Kaçınmanız veya sınırlamanız gereken enflamatuar gıdalar

Enflamasyonu azaltmak için hangi gıdalardan kaçınılması gerektiğini ve anti-enflamatuar diyetin bir parçası olarak nelere sahip olunacağını bilmek, günümüzde ortalama diyetin enflamasyona neden olan gıdalarla dolu olması nedeniyle her zamankinden daha önemlidir.
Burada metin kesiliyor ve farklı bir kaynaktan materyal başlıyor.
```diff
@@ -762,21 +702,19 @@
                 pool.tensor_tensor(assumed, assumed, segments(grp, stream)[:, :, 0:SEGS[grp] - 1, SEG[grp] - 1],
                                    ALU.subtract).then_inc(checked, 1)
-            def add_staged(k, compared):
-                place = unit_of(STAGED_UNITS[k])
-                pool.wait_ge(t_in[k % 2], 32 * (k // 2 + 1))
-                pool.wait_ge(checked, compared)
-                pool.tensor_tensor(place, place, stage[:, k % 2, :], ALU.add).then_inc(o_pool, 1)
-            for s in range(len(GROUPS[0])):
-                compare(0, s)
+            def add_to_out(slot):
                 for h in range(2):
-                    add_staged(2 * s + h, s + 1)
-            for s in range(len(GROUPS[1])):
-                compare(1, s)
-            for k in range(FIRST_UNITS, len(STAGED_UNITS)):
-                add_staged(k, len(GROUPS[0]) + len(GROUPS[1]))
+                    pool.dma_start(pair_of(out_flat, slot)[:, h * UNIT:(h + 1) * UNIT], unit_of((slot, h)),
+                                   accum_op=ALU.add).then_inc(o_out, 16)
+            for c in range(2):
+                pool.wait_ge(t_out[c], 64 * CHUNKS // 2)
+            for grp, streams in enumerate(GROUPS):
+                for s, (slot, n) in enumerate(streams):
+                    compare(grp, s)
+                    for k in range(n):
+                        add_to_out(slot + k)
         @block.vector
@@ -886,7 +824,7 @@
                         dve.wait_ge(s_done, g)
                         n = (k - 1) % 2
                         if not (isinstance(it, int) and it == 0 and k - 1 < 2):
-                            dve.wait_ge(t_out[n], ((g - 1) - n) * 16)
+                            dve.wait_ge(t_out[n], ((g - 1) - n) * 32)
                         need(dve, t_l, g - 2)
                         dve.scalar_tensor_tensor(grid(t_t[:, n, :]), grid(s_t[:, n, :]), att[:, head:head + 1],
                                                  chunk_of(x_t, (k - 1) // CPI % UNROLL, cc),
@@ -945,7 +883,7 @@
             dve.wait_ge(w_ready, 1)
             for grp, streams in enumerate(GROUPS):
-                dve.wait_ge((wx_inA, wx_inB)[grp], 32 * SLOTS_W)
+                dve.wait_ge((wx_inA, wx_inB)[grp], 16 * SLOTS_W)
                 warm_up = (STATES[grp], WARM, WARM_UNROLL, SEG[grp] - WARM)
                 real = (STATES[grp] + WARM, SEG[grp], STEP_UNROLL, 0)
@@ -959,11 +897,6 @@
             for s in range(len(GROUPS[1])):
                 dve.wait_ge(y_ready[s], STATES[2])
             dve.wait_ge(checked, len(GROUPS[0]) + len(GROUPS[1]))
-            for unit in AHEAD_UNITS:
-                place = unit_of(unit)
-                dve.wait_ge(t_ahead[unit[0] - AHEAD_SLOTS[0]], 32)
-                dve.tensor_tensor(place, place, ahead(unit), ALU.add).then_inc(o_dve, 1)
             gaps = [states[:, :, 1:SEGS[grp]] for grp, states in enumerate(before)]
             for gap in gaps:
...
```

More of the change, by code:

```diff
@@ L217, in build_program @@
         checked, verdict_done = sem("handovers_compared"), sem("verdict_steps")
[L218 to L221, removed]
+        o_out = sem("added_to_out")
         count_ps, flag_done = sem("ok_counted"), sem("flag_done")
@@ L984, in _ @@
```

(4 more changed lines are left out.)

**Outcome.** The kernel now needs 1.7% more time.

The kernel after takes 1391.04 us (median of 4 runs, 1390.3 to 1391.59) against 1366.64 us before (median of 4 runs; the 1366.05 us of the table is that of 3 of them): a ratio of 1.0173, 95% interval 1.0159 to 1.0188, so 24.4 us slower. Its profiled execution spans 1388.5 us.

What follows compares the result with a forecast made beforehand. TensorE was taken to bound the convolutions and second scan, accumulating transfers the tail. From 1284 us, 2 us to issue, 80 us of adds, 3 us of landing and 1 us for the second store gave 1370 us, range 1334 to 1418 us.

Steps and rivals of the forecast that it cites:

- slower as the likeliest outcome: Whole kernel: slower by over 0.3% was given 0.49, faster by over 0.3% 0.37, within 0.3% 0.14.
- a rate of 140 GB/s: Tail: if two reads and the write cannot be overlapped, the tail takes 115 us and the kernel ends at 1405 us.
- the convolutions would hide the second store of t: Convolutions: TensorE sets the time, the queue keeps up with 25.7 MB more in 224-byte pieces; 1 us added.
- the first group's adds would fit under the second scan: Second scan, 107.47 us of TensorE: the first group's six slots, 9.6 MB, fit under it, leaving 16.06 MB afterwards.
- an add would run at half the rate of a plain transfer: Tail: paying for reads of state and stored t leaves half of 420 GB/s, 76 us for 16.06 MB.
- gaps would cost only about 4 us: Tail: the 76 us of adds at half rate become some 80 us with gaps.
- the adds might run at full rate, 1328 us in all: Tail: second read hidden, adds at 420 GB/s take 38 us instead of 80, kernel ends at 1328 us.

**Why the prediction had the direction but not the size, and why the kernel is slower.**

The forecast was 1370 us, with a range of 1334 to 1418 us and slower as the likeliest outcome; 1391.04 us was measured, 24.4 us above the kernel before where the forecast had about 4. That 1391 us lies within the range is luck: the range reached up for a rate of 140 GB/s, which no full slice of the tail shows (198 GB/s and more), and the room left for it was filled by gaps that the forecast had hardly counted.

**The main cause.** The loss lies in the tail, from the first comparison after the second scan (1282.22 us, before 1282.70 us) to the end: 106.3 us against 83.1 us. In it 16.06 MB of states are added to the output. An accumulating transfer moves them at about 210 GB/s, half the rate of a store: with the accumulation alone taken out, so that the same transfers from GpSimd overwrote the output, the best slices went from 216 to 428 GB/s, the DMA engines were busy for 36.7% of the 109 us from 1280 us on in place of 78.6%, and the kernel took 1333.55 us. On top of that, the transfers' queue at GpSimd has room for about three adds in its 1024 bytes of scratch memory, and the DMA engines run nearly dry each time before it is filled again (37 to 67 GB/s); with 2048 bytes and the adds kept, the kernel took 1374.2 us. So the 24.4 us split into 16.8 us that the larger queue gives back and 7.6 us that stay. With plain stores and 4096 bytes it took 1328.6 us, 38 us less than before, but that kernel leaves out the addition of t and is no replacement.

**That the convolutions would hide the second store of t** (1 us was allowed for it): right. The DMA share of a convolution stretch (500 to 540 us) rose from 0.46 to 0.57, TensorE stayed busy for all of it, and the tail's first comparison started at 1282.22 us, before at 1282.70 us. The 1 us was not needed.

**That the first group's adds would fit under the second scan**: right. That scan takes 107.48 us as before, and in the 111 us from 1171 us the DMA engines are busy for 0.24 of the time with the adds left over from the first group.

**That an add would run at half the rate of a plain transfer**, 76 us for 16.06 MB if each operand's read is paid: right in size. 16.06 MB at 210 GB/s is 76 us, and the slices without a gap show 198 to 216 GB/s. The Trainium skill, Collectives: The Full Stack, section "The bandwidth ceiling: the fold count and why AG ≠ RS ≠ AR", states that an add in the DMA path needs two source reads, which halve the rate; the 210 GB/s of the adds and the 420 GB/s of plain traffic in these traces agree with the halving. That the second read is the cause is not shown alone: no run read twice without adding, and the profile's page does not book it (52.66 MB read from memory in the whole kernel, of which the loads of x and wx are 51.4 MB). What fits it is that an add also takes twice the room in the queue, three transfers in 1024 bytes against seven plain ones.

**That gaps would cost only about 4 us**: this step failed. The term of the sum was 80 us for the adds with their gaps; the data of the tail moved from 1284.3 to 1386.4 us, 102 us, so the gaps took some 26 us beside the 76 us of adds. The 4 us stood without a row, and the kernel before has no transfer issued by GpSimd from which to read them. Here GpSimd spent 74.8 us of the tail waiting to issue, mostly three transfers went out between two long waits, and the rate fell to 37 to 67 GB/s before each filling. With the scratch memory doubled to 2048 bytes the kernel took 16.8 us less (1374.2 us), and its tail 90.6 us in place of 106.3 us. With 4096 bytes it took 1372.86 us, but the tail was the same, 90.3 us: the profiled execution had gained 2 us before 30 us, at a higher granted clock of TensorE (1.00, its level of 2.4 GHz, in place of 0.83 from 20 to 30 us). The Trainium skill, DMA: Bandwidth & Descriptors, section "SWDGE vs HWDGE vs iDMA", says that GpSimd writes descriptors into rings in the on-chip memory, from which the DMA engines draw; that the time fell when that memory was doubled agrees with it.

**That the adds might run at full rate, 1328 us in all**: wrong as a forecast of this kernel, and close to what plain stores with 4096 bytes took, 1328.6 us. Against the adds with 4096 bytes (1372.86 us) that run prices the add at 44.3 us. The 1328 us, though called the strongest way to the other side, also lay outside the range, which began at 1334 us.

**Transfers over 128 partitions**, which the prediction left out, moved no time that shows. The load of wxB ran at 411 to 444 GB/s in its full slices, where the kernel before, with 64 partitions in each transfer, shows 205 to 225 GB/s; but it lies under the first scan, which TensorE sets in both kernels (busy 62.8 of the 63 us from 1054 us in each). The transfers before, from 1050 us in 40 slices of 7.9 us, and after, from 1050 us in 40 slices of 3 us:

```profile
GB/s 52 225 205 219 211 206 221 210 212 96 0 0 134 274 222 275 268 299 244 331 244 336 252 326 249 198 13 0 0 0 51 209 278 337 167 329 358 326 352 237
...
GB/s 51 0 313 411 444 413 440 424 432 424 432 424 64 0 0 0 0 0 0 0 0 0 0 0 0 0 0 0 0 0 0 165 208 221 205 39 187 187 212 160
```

Ne yemeniz gerektiği kadar neyi daha az yemeniz gerektiğini bilmek de önemlidir. Aşağıdaki gıdalardan bazılarından kaçınmak en iyisidir, bu nedenle yapabiliyorsanız bunları hayatınızdan çıkarın veya başka bir şey yapamıyorsanız alımını azaltın.

Doymuş Yağlar

Doymuş yağlar vücutta iltihaplanma tepkisiyle ilişkilendirilmiştir. Araştırmacılar yemek pişirirken tereyağı ve krema gibi doymuş yağ asitlerinden zeytinyağı gibi doymamış yağ asitlerine ya da iltihaplanmayı azaltan omega-3 yağ asitleri bakımından zengin diğer yağlara geçilmesini önermektedir. Bu aynı zamanda yağlı kırmızı et, derisi yüzülmüş kümes hayvanları ve peynir gibi süt ürünlerinin alımının azaltılması anlamına gelmektedir.

Trans Yağlar

Trans yağ asitleri artan enflamasyonla ilişkilendirilmiştir. Kadınlara odaklanan bir çalışmada, trans yağ asidi alımının sistemik inflamasyon belirteçleri ile pozitif ilişkili olduğu bulunmuştur. Bu nedenle, mağazadan satın alınan unlu mamuller, kızarmış yiyecekler, dondurulmuş pizza, turta kabukları ve hatta kurabiye ve kraker gibi paketlenmiş ürünler gibi trans yağ asidi içeren yiyecekleri kesmek, iltihaplanmayı da azaltmaya yardımcı olacaktır.

Şeker

Çok fazla rafine şeker tüketmek de sizin için kötüdür. Rutin olarak yüksek oranda rafine şeker içeren bir beslenme düzeniniz varsa, iltihaplanma konusunda başınız dertte olabilir. Daha da endişe verici olanı, bir hayvan çalışmasının gösterdiği gibi, şeker aslında anti-enflamatuar omega-3 yağ asitlerinin işlerini yapmasını engelleyebilir. Şekerli gazlı içeceklerin tüketilmesinin kronik enflamatuar hastalık riskini artırdığı tespit edilmiştir, bu nedenle bunları alışveriş listenizden kesinlikle çıkarmak isteyebilirsiniz.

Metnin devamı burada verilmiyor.